(Entries taken from a collection)
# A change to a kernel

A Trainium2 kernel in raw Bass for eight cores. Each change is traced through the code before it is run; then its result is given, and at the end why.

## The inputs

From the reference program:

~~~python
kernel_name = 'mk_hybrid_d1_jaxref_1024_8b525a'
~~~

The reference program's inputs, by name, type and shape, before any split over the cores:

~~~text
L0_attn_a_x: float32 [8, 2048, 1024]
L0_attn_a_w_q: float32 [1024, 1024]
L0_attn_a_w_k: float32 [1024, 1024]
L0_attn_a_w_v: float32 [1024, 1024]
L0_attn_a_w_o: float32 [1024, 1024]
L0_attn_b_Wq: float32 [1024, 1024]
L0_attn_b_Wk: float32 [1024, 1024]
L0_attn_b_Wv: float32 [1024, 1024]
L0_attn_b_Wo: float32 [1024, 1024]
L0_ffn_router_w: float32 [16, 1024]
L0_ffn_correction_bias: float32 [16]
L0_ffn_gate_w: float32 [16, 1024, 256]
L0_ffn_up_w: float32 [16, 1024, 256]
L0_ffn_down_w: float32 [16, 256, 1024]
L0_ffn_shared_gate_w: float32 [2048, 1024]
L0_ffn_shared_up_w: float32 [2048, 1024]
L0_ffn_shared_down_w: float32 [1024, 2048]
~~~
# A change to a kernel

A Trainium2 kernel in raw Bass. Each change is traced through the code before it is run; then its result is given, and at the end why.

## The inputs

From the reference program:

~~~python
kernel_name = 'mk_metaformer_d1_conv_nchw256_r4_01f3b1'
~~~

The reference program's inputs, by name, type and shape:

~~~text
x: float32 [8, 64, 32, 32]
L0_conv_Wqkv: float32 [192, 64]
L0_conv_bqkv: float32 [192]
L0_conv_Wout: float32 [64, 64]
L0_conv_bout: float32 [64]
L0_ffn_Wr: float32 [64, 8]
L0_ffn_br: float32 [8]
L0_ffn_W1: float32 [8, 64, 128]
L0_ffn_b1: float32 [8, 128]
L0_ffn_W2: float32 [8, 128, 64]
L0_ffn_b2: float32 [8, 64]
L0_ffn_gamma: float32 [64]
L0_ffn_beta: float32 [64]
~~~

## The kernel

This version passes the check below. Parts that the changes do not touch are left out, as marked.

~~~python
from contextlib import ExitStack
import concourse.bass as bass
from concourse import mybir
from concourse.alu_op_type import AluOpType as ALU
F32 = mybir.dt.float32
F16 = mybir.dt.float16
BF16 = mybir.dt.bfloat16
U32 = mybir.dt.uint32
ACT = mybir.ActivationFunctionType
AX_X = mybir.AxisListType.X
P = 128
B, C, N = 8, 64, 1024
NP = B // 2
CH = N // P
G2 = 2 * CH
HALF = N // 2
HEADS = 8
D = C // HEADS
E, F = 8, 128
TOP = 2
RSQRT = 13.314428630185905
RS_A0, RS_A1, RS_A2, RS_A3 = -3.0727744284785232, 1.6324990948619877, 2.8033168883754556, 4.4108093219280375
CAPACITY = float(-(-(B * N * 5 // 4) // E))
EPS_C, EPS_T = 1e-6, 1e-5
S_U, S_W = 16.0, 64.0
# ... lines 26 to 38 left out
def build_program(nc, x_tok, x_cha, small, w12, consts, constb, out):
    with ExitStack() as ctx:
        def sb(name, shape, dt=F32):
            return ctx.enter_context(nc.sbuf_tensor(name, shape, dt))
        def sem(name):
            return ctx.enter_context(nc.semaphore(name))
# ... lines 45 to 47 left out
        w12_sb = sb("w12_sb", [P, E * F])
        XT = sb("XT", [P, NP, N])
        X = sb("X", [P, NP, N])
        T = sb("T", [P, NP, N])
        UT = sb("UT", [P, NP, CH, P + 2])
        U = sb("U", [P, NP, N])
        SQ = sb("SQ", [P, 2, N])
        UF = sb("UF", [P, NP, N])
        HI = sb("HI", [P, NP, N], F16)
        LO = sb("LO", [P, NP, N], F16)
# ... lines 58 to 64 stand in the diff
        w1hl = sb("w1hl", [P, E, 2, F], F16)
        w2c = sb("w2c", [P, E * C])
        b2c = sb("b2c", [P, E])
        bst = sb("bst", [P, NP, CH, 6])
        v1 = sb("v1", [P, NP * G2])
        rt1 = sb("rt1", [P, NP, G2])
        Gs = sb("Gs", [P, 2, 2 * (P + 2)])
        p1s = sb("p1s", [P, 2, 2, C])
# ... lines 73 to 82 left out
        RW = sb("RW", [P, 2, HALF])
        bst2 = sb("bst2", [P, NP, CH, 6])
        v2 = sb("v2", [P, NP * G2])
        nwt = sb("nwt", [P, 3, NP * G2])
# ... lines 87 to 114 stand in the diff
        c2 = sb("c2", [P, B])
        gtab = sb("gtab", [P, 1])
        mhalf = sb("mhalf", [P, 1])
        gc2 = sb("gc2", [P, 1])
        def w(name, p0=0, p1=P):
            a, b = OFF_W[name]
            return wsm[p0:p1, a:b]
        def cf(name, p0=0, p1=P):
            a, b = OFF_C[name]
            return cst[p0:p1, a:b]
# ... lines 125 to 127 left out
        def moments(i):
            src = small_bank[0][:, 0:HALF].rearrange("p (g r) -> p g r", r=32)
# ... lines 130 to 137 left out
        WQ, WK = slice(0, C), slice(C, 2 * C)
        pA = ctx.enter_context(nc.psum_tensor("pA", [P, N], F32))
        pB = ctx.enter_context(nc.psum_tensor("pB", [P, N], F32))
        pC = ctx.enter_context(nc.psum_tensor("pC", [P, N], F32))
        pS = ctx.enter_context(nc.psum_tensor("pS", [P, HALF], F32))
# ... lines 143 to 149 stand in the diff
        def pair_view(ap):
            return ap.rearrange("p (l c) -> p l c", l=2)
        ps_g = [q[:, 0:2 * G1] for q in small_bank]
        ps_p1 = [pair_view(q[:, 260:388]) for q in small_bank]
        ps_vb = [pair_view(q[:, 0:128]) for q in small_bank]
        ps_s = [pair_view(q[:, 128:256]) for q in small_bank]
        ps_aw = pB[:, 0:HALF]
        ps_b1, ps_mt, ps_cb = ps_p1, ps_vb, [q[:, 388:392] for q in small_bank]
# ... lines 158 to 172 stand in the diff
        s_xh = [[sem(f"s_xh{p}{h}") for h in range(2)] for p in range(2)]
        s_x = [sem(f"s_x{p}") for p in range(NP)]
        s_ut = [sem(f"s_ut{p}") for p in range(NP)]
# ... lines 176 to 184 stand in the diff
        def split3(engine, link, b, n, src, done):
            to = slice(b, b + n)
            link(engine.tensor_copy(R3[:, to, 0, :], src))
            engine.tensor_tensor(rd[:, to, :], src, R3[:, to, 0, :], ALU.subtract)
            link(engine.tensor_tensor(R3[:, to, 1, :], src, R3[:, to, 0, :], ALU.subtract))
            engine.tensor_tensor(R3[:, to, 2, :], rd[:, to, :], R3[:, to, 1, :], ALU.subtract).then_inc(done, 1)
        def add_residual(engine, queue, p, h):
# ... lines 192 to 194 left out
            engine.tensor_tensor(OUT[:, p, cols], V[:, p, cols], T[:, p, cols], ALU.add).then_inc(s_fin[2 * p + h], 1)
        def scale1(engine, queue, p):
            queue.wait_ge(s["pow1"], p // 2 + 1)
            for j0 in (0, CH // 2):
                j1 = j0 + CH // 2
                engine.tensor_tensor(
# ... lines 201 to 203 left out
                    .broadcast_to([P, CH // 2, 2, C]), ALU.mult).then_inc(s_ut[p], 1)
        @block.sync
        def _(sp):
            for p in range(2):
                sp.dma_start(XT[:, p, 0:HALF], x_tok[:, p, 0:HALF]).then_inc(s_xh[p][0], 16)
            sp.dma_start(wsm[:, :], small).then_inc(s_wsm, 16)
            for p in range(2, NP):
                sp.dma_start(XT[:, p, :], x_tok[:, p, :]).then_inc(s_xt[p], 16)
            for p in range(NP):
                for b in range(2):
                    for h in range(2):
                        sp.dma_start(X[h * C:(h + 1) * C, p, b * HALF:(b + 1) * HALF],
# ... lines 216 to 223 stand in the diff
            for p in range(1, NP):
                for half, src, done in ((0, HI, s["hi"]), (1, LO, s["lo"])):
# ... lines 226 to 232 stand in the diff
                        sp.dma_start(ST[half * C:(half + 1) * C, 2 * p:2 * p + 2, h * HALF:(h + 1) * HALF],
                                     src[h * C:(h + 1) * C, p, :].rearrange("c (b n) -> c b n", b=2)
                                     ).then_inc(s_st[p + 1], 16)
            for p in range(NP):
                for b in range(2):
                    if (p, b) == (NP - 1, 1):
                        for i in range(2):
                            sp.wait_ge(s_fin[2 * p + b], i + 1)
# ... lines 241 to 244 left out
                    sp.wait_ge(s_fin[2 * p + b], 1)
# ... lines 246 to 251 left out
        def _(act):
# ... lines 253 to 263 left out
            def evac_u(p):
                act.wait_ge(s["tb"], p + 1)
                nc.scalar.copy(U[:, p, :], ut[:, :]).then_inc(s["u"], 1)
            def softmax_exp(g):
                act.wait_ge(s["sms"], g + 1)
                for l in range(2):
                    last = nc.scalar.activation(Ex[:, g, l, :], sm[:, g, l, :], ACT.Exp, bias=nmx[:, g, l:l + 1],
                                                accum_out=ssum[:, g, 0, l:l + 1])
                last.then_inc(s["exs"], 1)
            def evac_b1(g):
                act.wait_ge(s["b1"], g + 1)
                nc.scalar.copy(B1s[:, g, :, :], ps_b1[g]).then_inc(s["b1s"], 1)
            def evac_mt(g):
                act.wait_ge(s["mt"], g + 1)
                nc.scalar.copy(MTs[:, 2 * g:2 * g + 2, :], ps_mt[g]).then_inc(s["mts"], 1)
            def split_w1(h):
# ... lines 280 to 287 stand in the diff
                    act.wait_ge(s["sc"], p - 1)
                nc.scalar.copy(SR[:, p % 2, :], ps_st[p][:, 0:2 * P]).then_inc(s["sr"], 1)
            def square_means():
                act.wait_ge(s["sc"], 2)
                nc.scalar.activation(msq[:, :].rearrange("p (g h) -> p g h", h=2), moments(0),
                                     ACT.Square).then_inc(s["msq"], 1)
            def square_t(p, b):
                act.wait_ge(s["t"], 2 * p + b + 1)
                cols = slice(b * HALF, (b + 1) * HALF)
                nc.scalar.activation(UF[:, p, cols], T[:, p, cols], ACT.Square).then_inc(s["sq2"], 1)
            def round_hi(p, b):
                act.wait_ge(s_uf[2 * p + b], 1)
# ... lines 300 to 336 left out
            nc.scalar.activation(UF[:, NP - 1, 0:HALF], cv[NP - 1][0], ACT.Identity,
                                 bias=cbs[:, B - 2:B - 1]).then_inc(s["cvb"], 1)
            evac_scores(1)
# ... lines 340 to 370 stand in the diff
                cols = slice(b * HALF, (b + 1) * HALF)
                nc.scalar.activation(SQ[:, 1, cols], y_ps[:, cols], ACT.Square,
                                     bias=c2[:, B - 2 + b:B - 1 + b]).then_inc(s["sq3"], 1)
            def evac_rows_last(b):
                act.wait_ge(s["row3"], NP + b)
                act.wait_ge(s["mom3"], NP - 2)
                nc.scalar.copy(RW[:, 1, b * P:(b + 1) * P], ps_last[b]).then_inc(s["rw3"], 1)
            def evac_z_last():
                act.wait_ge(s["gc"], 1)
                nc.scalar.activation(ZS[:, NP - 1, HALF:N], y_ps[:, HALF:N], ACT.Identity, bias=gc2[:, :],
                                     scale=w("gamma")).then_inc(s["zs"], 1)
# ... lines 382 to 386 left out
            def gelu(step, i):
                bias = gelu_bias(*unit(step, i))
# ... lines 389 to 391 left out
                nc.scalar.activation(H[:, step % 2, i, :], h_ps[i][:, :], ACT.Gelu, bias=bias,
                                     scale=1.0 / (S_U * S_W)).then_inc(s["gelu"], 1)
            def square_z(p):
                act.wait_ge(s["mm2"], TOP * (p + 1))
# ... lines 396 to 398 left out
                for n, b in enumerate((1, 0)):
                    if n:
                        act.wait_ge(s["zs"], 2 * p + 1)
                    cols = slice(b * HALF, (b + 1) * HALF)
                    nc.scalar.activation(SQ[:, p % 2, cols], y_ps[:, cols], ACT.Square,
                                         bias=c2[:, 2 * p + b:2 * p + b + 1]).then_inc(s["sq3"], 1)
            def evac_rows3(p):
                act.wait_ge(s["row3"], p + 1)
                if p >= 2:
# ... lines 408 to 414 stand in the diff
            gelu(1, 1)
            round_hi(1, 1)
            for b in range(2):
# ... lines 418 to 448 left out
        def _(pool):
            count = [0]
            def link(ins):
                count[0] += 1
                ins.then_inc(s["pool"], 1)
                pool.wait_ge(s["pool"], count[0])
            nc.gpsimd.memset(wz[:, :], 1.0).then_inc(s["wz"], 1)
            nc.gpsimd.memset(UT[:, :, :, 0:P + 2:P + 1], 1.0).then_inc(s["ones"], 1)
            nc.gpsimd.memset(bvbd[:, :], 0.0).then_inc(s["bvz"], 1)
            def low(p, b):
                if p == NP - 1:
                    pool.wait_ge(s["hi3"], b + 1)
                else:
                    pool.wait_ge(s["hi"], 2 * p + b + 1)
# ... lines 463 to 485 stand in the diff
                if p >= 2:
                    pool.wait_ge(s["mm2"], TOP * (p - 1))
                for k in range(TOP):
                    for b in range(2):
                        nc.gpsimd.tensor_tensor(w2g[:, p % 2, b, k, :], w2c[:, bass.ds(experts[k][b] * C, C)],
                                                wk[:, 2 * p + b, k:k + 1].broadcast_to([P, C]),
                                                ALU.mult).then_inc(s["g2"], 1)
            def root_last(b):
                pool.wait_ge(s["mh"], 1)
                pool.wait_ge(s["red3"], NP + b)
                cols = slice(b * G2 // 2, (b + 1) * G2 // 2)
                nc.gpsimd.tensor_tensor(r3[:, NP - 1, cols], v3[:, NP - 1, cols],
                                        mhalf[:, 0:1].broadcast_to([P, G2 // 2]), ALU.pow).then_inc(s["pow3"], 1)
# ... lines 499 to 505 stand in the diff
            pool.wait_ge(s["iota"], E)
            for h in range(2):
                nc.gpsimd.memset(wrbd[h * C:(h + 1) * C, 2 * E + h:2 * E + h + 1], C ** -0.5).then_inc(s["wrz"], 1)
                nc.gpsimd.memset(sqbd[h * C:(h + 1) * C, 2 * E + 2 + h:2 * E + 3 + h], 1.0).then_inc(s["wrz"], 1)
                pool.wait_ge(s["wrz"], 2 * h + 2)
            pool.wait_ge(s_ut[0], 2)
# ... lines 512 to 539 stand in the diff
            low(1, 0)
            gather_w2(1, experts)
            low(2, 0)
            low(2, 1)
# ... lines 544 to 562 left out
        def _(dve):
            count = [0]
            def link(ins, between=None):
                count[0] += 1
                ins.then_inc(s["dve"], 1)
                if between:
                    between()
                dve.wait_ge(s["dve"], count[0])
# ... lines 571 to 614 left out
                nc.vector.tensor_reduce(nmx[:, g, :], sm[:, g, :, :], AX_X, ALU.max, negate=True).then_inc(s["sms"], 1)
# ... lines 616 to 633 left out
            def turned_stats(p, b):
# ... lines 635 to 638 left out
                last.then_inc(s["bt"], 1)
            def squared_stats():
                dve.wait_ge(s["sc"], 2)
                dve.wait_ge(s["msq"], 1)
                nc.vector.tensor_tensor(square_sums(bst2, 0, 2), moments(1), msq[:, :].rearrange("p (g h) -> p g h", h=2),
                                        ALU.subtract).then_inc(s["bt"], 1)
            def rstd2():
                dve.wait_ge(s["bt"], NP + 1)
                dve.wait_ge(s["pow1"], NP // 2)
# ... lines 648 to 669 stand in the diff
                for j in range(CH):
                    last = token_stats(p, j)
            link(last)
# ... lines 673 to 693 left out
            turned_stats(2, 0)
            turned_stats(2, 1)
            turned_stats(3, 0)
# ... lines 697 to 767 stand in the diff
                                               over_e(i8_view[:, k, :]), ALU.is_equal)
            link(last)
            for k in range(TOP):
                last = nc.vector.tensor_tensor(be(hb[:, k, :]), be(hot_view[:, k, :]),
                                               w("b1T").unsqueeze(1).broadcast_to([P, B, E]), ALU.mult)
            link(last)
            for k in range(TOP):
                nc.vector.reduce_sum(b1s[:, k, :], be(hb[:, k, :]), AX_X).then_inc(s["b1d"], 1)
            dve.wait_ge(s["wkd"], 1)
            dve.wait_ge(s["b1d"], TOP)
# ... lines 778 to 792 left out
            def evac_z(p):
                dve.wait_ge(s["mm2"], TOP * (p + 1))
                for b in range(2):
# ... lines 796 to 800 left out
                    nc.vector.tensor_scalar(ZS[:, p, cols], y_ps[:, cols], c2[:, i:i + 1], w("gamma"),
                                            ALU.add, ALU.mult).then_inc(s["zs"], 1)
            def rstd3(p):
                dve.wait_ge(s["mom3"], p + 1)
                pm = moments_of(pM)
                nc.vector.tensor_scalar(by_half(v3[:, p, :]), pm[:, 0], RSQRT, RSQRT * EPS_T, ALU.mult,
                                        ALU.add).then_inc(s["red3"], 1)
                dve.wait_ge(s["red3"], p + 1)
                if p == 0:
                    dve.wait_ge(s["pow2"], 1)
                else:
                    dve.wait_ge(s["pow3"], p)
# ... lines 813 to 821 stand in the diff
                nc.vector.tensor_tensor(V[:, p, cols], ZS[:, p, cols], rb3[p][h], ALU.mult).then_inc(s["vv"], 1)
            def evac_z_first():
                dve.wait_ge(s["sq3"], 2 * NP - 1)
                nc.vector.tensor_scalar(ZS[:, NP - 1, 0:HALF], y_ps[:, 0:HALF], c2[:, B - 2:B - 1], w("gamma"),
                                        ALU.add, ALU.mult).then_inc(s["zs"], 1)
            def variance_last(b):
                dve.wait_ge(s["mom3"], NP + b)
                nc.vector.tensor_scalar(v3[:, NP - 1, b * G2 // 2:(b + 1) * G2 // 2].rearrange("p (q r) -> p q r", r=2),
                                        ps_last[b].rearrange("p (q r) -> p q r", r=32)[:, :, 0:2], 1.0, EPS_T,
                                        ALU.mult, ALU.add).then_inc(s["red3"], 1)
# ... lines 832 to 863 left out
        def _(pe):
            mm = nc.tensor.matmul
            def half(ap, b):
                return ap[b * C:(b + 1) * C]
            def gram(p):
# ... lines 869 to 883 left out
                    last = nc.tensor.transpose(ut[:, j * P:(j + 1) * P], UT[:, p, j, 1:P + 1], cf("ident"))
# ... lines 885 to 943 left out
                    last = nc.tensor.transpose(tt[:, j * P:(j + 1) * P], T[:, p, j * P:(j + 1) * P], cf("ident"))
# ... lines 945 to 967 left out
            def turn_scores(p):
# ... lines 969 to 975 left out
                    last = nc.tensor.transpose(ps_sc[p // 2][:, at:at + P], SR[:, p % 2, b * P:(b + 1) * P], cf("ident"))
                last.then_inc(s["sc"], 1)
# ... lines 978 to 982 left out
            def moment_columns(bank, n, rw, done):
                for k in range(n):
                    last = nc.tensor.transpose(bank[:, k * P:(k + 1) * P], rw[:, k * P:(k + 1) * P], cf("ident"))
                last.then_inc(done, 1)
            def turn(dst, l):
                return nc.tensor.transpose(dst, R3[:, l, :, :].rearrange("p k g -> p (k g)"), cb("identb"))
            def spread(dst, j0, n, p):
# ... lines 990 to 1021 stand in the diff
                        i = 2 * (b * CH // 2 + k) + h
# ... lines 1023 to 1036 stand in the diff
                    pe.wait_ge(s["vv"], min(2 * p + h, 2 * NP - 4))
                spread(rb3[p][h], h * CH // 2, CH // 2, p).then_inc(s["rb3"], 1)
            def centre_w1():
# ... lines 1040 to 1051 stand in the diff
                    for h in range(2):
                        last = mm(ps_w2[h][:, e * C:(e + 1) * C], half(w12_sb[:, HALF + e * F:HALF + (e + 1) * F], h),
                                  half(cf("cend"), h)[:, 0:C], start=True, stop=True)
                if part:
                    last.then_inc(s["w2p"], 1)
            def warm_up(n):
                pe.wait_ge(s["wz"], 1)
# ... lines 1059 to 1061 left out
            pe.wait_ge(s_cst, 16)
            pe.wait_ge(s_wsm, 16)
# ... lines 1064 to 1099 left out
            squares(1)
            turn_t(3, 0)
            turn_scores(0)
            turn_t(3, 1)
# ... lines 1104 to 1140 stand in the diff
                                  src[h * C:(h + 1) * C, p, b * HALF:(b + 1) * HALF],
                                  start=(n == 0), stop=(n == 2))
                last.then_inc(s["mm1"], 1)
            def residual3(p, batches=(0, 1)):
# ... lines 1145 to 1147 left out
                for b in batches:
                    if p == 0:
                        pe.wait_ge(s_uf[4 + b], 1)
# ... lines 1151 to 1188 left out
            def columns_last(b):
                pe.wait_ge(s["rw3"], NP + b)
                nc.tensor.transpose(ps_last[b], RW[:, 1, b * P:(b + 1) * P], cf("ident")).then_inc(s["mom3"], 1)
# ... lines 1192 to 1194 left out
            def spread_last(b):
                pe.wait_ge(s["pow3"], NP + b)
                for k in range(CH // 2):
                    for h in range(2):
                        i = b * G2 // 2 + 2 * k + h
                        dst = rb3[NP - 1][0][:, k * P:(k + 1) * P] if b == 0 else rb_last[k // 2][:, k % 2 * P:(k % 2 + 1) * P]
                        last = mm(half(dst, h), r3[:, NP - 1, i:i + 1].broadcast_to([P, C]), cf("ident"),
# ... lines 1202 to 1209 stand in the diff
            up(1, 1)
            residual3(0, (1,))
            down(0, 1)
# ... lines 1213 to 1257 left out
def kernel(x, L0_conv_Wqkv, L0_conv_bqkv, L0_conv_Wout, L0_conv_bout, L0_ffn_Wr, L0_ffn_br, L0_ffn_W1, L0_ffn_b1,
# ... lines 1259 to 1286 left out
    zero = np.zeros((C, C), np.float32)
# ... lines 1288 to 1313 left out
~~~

### Required action
Across the records above, tally the lines that contain "before" and return the number alone.

### Answer area
3